僕の心臓もうるさいほど高鳴り、声が出ない。
ここ、駅のホームなんだけど……!
「あ……え、季くん?」
「あーー。もう、離したくないんですけど」
耳元で聞こえたその声に、赤くなっている僕の顔が、さらに沸騰しそうなほど熱くなった。
言葉の意味を考える余裕なんてない。
ただ、この温かさが心地よくて、僕も少しだけ、彼の背中に手を回した。
ちょうどその時、電車が滑り込む音がして、我に返った季がパッと離れた。
気まずそうに、でも嬉しそうに鼻をすする彼と一緒に、ドアが開いた電車に乗り込む。
満員電車だから仕方がないけれど、今日の密着度はいつも以上に高い気がする。
季が僕を壁際に追い込み、閉じ込めるように両腕で僕の周りに壁を作っている。
チラリと顔を盗み見ると、すぐそこにある彼と目が合った。
すぐに視線を逸らしたけれど、今度は季が僕の手をこっそり握って、耳元で囁いた。
「センパイ。
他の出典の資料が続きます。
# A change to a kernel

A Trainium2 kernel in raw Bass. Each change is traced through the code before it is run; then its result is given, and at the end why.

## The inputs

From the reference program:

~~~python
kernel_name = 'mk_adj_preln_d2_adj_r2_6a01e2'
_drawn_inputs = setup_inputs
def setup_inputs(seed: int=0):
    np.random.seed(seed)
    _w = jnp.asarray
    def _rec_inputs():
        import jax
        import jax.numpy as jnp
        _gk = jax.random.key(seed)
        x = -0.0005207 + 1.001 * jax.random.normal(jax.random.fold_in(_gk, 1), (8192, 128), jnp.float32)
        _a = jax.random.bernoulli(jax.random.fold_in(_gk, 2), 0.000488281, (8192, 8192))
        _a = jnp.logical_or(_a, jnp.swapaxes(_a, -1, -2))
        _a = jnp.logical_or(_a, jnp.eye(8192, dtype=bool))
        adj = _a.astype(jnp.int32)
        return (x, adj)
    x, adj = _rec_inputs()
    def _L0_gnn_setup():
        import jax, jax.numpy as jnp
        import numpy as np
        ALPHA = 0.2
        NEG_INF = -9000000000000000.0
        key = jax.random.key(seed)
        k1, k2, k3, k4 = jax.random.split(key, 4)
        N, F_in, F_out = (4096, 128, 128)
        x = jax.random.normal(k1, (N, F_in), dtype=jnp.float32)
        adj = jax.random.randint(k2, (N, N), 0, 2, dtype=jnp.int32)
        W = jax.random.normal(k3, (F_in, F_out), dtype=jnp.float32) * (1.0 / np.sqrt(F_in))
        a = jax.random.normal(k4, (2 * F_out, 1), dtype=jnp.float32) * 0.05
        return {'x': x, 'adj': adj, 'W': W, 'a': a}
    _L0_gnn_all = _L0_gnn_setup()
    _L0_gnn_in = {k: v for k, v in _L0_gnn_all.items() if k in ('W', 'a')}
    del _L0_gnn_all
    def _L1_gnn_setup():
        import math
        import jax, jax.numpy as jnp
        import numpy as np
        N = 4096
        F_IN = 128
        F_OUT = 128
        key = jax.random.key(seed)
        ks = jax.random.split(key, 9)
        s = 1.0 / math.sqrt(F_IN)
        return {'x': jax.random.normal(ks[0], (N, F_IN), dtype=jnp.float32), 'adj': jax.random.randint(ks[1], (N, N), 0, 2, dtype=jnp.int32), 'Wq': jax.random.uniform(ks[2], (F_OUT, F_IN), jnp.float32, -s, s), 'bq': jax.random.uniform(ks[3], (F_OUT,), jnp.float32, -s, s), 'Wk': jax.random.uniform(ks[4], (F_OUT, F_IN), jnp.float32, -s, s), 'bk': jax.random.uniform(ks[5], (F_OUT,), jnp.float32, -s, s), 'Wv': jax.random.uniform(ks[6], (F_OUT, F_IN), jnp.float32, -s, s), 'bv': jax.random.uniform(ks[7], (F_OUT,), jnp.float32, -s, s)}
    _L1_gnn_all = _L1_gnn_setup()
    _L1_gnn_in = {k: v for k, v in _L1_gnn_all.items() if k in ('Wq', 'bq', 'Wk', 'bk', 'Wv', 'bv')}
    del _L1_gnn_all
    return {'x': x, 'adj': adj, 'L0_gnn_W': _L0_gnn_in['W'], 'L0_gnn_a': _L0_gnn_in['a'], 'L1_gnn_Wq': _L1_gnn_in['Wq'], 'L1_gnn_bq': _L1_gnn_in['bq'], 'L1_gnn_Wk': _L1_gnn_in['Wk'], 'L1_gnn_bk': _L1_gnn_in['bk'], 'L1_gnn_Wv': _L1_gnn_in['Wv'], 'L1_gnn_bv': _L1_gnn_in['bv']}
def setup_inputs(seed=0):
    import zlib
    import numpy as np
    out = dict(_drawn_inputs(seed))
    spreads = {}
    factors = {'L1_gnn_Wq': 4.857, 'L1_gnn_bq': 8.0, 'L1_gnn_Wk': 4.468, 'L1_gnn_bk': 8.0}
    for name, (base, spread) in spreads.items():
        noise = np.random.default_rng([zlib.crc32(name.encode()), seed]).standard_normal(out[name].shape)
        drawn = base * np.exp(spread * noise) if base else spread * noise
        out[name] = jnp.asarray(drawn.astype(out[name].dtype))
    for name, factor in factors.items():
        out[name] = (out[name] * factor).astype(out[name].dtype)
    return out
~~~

作品、完成したら……一番に見せてください」
「っ!」
「約束ですよ、センパイ」
握られた手に力がこもる。
僕のドキドキは最高潮にうるさくなり、コクコクと頷くことで精一杯だった。
失いかけたと思っていたこの関係が、前よりもずっと近く、温かいものに変わっていた。